KeyCorp’s recent acquisition of Laurel Road Bank’s digital lending platform raised questions on the bank’s recent earnings call.

Analysts questioned executives about whether this was the right time to take on so much consumer risk and whether Key could successfully compete in the space with so much competition.

“Is really now the time to layer in consumer risk on your balance sheet given that we’re late cycle?” Erika Najarian, managing director at Bank of America Merrill Lynch, asked KeyCorp executives on the call. “I’m wondering sort of what additional layers in terms of underwriting you plan … especially as you’re going to go to a retention model rather than originating sale.”

Cleveland-based KeyCorp last week announced its plan to purchase the digital lending platform of Laurel Road Bank for an undisclosed amount. The deal did not include the Laurel Road’s three branches, but the bank did say 140 of the 185 employees at Laurel Road would join KeyCorp.

The digital lending platform includes a student loan refinancing platform totaling more than $4 billion in loan originations to date, $1.2 billion of which were made last year alone.

As the economy is projected to begin to slow in the coming years, the question is how some of that credit will hold up once economic conditions start to deteriorate.

KeyCorp’s Chief Risk Office Mark Midkiff said the company looked at the purchase on a stress basis and feels very comfortable relative to the bank’s risk appetite.

“I would just offer that we do think that what we’ve seen at the underwriting is very sound and very complementary but obviously will be under our lens and our buy box,” he said on the call. “And I think that [we] will be very focused around relationships where we get just better overall credit performance than when you’re working at a transactional level. So, that will be an enhancement.”

Additionally, KeyCorp’s CEO Beth Mooney said that most of Laurel Road’s clients represented a strong demographic in terms of credit.
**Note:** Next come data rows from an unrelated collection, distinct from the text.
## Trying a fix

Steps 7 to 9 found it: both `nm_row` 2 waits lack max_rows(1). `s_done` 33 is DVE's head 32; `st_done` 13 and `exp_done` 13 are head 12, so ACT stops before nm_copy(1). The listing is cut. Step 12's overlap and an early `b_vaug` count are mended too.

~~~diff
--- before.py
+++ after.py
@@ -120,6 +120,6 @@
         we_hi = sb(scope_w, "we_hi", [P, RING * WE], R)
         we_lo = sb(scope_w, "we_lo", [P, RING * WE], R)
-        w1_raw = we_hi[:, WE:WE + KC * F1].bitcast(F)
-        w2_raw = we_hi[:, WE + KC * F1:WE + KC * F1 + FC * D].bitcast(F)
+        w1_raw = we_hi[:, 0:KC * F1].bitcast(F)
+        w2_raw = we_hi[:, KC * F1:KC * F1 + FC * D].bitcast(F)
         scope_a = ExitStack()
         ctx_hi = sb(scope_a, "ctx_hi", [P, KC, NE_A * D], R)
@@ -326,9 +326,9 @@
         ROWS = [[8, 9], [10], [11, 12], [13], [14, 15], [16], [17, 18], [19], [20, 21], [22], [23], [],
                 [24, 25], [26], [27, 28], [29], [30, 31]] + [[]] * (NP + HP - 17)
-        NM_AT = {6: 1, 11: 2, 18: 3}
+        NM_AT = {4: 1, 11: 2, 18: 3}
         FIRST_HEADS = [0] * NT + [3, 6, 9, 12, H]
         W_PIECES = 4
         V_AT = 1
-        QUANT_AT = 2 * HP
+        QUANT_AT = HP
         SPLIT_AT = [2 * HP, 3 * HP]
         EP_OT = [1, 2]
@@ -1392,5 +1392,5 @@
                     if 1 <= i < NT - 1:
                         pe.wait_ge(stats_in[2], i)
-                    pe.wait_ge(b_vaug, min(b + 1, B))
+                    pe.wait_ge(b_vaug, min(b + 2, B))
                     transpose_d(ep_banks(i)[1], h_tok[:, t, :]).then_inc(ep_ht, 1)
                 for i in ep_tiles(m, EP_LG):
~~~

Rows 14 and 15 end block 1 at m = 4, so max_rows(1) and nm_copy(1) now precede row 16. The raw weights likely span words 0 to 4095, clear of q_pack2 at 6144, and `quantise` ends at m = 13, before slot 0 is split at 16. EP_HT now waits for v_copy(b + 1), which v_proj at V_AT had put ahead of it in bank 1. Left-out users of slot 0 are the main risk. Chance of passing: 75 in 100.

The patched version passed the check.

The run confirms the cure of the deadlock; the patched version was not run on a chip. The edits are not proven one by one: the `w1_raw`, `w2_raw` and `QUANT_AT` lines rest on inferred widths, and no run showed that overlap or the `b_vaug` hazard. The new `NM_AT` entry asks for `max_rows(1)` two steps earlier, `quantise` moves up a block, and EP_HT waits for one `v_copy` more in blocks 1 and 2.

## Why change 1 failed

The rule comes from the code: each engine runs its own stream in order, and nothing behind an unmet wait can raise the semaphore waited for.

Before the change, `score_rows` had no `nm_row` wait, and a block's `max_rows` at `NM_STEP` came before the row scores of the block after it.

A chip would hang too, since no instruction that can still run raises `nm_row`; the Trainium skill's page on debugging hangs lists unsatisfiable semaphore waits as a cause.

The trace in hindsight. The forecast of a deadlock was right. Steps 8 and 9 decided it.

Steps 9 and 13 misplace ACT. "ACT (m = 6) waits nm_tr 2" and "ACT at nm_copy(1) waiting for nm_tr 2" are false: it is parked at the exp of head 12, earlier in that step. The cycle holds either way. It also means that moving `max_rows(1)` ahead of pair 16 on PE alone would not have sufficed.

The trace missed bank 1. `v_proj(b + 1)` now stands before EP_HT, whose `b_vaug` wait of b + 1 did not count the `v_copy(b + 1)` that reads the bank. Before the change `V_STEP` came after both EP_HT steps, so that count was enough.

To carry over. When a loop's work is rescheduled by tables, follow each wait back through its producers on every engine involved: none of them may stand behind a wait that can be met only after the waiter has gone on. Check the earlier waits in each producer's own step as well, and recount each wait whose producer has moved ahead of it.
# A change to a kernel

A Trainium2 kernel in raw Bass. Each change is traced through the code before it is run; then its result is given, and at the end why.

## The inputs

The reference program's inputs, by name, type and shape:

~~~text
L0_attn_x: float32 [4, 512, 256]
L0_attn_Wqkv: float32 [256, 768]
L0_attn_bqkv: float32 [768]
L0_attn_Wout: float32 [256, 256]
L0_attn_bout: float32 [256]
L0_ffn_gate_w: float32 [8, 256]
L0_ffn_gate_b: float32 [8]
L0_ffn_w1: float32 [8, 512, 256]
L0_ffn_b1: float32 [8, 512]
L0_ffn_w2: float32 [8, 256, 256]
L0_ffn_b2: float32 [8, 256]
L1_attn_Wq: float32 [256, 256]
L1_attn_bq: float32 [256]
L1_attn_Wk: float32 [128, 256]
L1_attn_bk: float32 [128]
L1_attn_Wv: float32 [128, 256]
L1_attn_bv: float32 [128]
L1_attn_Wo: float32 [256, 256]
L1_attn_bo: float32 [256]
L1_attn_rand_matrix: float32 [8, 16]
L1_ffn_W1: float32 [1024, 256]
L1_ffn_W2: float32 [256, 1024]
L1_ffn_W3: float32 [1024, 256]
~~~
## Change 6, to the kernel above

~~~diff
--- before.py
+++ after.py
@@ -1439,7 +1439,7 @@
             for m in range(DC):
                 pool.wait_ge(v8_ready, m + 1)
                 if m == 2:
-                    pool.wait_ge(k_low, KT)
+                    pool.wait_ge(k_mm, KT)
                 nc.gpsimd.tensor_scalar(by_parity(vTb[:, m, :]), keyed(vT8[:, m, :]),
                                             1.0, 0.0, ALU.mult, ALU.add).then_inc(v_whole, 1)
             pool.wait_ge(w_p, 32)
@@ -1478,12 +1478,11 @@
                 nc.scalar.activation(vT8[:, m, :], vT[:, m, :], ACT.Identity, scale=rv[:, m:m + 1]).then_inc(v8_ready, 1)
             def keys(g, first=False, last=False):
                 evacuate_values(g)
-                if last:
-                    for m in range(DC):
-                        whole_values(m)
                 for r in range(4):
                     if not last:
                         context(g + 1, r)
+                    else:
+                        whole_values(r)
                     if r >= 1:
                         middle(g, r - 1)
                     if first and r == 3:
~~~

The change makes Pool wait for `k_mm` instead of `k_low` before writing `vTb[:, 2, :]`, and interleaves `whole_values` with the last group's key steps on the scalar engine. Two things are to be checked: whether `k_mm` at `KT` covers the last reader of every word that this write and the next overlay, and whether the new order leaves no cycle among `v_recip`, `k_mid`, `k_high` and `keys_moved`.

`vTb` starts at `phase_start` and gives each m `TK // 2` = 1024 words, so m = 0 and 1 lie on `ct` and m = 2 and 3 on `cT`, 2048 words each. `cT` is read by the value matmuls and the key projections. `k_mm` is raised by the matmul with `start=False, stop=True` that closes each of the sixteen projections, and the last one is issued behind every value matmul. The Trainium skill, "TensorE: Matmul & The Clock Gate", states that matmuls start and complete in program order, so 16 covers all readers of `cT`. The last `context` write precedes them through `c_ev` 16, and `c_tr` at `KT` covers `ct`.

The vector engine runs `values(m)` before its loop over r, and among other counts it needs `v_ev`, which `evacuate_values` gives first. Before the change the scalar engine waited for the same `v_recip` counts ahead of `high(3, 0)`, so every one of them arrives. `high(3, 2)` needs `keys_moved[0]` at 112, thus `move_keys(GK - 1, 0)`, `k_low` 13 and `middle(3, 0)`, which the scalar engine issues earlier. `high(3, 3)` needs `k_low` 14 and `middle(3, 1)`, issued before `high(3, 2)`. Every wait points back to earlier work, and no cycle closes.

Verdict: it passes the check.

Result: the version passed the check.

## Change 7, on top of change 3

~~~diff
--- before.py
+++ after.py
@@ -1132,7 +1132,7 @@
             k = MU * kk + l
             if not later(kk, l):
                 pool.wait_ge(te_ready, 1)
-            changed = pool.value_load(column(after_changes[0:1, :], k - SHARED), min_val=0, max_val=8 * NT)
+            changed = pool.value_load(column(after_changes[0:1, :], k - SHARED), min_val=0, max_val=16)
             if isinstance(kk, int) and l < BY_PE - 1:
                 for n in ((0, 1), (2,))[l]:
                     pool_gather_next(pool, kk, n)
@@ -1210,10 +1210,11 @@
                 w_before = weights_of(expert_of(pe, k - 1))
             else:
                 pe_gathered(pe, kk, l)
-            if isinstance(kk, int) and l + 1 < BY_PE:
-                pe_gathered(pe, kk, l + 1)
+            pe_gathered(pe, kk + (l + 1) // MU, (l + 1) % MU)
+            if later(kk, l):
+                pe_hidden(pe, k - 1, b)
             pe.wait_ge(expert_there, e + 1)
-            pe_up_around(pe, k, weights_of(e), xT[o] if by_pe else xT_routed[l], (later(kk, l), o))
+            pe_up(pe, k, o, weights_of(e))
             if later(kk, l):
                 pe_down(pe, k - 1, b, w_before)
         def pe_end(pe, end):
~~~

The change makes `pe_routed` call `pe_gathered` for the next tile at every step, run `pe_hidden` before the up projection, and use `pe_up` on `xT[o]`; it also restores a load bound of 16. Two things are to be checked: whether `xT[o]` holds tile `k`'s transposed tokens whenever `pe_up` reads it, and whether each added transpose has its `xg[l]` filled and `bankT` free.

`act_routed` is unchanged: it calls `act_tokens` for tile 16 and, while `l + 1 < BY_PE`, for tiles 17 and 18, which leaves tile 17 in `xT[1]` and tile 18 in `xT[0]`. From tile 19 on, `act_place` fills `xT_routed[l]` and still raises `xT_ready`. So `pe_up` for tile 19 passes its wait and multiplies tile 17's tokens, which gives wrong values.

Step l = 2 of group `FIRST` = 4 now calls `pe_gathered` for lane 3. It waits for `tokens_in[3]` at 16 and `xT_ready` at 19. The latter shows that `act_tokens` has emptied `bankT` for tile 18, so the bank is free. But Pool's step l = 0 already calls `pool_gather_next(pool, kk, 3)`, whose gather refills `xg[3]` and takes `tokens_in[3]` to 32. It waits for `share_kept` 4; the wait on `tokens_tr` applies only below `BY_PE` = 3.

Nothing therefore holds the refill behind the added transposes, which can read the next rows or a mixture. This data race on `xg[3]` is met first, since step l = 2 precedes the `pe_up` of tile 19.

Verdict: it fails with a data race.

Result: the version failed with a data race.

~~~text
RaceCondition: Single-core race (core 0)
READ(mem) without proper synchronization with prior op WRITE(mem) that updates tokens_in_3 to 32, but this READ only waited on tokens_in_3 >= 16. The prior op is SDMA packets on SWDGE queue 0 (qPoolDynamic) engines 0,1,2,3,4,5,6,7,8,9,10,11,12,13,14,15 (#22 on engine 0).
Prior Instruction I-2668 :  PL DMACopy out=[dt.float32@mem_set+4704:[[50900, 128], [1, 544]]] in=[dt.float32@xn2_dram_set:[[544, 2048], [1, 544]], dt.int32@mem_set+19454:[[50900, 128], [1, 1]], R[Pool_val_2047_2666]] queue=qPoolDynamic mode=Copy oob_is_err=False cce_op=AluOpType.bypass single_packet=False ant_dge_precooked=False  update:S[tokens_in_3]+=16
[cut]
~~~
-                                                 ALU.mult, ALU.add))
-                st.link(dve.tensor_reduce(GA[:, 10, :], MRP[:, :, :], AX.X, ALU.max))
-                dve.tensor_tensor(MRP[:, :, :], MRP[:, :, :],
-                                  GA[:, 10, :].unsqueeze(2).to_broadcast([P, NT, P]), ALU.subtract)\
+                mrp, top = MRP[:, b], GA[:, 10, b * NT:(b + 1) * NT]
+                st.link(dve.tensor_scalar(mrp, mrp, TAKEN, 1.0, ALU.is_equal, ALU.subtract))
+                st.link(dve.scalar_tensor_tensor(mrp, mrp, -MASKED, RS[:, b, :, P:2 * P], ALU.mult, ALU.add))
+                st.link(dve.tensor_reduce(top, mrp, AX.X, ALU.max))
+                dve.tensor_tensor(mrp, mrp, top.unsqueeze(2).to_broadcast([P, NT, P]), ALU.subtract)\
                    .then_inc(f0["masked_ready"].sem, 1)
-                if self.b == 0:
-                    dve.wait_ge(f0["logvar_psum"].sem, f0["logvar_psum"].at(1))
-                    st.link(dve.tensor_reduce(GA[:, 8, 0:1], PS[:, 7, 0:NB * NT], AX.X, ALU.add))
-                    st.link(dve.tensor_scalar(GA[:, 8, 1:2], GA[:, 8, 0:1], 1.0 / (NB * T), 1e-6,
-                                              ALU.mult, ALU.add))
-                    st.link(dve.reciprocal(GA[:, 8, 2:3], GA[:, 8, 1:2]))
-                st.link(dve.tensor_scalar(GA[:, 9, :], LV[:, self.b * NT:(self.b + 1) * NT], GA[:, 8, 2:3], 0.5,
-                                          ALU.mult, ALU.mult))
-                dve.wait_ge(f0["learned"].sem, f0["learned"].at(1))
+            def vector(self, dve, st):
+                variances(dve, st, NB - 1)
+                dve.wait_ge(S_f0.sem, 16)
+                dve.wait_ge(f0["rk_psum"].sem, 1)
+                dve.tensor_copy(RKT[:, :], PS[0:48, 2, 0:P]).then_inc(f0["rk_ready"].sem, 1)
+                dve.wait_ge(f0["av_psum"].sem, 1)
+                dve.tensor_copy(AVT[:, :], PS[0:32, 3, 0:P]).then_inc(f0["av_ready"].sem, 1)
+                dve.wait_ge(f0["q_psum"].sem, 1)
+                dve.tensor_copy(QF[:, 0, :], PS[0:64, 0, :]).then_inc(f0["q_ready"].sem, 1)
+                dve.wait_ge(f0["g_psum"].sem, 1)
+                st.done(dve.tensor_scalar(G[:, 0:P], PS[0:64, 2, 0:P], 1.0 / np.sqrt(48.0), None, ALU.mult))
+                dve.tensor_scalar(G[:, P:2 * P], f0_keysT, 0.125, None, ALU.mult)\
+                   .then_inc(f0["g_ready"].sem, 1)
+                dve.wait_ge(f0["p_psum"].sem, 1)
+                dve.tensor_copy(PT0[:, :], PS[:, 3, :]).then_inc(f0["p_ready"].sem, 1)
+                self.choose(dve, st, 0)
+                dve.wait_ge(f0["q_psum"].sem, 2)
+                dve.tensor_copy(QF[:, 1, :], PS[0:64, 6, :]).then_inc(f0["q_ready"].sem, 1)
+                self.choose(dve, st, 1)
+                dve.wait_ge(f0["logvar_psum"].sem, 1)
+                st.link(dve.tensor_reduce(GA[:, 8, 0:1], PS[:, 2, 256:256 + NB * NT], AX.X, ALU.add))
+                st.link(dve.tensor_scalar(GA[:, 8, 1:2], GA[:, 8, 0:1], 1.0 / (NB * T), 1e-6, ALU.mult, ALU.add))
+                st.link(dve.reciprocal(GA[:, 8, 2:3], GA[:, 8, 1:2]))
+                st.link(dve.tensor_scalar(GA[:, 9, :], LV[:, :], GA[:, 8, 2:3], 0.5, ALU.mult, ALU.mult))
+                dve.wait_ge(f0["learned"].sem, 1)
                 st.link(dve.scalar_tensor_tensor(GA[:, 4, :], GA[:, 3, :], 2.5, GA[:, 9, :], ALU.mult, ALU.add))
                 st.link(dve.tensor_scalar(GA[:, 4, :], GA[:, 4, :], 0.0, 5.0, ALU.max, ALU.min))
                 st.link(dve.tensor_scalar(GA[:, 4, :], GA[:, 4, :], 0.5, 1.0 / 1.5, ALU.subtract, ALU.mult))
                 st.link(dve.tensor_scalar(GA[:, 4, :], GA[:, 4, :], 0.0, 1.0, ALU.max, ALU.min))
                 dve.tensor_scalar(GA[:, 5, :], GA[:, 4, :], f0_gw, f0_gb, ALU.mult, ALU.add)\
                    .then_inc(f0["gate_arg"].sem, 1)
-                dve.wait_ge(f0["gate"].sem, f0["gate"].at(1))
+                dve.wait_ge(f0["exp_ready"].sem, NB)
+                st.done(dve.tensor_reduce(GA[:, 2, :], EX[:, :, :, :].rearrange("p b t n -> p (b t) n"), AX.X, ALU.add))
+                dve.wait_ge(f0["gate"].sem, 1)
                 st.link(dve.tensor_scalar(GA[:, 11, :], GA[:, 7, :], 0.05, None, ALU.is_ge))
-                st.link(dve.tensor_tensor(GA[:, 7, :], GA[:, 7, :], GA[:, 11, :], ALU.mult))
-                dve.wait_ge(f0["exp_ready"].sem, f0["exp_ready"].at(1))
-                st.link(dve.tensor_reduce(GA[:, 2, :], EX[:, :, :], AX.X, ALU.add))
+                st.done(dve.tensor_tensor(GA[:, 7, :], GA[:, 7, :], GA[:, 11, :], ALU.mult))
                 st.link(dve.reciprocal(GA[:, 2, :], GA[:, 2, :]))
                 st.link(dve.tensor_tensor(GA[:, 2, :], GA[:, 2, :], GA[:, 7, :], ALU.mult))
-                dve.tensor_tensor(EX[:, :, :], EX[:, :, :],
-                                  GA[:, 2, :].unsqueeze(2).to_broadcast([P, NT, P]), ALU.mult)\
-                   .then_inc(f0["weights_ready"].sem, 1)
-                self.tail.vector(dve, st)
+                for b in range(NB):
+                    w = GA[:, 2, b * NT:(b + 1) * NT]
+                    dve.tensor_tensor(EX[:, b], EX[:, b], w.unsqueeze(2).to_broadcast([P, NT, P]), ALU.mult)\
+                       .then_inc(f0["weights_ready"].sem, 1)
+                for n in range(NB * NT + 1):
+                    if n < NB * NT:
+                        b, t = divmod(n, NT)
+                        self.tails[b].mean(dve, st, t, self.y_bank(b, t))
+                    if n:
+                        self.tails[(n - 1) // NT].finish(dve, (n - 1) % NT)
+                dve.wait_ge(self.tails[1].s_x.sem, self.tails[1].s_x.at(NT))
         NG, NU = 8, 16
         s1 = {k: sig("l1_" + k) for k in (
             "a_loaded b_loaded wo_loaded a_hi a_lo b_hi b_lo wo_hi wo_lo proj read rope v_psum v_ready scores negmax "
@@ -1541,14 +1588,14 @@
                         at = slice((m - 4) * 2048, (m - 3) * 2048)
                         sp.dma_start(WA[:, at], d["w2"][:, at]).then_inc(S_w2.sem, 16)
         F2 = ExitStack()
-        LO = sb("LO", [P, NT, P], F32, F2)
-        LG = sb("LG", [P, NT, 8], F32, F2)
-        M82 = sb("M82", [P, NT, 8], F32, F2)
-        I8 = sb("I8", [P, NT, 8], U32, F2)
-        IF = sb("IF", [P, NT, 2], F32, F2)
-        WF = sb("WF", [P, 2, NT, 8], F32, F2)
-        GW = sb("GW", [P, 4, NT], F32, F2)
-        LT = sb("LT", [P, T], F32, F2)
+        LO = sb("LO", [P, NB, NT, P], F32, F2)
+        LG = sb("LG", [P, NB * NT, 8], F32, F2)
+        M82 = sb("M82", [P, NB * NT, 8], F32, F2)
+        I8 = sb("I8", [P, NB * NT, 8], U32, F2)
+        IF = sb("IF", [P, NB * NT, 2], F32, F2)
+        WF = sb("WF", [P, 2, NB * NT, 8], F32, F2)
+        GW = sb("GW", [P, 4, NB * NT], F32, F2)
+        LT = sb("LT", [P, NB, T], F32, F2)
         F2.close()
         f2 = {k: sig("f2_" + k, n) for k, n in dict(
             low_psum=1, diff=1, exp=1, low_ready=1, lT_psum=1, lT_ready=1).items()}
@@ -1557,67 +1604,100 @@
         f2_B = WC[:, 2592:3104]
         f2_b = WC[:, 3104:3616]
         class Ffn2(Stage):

Approximately 70 percent of Laurel Road’s clients on the digital platform are doctors and dentists, with another 20 percent being lawyers and MBAs. The target client also has an average age of 33, average FICO score of 760 and annual income of approximately $185,000.

But despite the strong demographic characteristics, other analysts expressed some concern about whether KeyCorp would be able to compete in the space.

“There is quite a few banks who’ve got similar sorts of businesses, Citizens has got something, First Republic’s got something. SoFi isn’t a bank, but I think is active in that space. What is it that makes Laurel Road different from those other platforms out there that at high level it kind of feels like the customer bases is the same 33-year-old doctor or dentist with good FICO?” asked Geoffrey Elliot, a partner at Autonomous Research.

Clark Khayat, chief strategy officer at the KeyCorp, said there were two factors that made Laurel Road’s platform stand out: The platform is end-to-end and Laurel Road has already forged strong partnerships with trade associations, member entities and other groups.

The groups “talk directly to those end users in a way that we think is quite distinctive to the way a broad, mass market business might work,” said Khayat.